男子停下拨弄筋弦的手,“以逸待劳,我有胜算。”
女子暗喟一声,徐徐而道:“这不是缘由。”
“杀人本身是无趣之事,但若杀一个仇人,自然就万分愉悦,多一人分享可会少掉一分的,师妹。”
女子静立一阵,蓦地调转足步往枝桠另一段行去,她一面走一面道:“我私下出来,若被看破可不好,先去了,师兄保重。”
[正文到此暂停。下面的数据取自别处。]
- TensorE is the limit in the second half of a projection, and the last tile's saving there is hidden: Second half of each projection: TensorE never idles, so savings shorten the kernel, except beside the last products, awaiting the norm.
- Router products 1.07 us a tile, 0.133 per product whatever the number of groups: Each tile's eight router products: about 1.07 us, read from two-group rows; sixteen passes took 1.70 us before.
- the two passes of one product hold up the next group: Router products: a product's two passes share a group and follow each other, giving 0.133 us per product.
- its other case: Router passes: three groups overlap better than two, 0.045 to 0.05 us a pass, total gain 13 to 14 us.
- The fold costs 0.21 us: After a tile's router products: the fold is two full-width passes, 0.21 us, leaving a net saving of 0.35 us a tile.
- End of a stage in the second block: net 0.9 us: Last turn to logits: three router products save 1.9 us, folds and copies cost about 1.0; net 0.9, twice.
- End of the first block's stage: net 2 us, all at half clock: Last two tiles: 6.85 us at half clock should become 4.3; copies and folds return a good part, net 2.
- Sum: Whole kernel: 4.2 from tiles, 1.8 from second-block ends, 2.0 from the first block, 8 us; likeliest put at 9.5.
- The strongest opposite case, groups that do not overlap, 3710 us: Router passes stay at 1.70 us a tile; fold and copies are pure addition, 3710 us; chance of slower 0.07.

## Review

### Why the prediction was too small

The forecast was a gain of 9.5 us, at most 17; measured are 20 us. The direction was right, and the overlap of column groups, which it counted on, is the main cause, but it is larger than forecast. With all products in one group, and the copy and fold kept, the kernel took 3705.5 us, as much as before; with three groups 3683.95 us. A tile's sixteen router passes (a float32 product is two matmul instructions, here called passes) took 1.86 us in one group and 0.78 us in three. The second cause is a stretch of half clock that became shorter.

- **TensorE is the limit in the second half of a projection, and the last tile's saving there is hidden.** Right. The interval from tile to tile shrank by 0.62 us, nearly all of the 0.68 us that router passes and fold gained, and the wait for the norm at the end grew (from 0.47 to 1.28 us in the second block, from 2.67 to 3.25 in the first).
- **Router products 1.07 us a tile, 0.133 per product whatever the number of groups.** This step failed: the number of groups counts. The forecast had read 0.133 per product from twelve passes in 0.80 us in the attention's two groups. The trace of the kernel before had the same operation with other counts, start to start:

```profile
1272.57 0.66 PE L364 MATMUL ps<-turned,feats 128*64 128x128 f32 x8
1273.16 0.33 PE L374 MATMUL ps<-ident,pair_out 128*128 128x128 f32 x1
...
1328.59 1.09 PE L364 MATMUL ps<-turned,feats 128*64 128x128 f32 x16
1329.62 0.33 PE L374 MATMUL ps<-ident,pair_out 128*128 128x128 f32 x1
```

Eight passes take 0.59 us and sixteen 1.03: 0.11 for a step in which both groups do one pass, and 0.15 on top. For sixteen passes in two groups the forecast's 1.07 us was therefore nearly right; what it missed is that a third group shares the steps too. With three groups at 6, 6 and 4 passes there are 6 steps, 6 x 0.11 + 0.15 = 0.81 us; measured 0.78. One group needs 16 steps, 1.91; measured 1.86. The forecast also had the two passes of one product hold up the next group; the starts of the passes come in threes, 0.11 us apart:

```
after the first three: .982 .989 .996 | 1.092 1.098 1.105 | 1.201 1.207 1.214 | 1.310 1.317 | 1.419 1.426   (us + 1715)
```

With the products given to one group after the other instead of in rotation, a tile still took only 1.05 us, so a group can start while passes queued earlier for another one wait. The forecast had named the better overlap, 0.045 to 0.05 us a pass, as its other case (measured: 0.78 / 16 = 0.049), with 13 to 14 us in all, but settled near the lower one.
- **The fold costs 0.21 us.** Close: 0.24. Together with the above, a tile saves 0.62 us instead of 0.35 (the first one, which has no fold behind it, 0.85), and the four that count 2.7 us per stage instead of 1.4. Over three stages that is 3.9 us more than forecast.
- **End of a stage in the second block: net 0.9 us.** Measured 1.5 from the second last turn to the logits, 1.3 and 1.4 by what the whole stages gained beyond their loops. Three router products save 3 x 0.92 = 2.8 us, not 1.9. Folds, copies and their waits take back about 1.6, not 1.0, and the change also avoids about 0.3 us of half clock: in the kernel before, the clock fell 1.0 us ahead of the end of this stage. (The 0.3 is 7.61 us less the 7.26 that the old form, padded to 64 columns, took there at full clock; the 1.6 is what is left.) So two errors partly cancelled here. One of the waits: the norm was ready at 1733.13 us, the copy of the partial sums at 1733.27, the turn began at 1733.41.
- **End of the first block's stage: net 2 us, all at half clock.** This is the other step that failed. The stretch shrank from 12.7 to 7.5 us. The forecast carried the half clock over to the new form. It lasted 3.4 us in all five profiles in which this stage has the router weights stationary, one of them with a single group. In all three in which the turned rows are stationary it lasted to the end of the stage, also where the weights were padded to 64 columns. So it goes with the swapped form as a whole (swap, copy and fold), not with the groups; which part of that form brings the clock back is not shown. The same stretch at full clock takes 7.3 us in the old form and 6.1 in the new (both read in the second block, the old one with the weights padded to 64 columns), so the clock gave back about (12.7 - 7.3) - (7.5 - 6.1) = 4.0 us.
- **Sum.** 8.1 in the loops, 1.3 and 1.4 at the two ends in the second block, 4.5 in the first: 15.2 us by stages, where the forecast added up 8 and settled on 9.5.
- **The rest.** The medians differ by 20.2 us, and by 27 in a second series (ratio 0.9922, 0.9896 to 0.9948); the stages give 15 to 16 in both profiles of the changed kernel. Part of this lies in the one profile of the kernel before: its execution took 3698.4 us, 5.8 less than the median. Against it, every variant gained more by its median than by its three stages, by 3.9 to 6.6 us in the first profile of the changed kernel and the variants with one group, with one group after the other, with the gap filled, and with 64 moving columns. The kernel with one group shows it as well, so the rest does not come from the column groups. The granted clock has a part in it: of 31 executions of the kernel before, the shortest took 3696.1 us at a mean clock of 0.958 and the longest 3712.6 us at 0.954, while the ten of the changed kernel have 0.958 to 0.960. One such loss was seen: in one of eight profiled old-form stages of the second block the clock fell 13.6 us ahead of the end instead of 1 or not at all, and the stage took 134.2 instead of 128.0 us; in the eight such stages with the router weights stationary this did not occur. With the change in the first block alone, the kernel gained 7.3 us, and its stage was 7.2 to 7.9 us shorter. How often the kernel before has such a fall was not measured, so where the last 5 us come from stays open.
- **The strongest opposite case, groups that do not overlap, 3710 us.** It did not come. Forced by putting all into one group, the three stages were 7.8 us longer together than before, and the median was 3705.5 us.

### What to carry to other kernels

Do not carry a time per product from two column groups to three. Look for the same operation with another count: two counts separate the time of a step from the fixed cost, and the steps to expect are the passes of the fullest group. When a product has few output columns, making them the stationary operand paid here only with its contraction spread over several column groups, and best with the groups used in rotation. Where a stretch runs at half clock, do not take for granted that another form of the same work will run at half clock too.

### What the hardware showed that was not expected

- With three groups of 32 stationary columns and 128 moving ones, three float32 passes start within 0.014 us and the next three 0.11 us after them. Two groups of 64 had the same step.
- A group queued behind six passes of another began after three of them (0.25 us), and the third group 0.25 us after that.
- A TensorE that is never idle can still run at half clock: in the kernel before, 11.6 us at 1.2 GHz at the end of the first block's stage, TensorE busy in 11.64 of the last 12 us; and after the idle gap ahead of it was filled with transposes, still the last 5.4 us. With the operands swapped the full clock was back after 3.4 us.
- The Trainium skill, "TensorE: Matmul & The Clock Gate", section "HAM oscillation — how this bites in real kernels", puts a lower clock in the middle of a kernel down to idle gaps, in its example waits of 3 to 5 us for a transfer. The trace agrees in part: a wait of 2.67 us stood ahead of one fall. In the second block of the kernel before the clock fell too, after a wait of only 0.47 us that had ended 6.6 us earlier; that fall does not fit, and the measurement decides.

男子并没有朝她离开的方向投去一线目光,展开的千机匣仍摆在膝盖上,他看起来容色平和,即使很快就要面临一场事关存亡的大战。
没关系,等了四年,最后一点短暂的时间里,他很有耐性。
南疆潮热,草木在这样的季节疯长一气,树干往往矗立十余丈高,冠伞遮蔽阳光之处蕨苔滋生,而踞坐的粗大树干上亦覆盖着厚厚一层。赤手抚摸上去,绵软细腻,蕴含深重水汽,行走其上竟也传不出任何声息。
树丛间偶有野猴荒鸟鸣唳,万载密林中存活的生灵很少看见生人,谈不上惧怕,更多的是好奇而已。那人久坐半日,便有那大胆的一只小猴耐不住窥伺之心,小心攀上枝条朝他慢腾腾探去。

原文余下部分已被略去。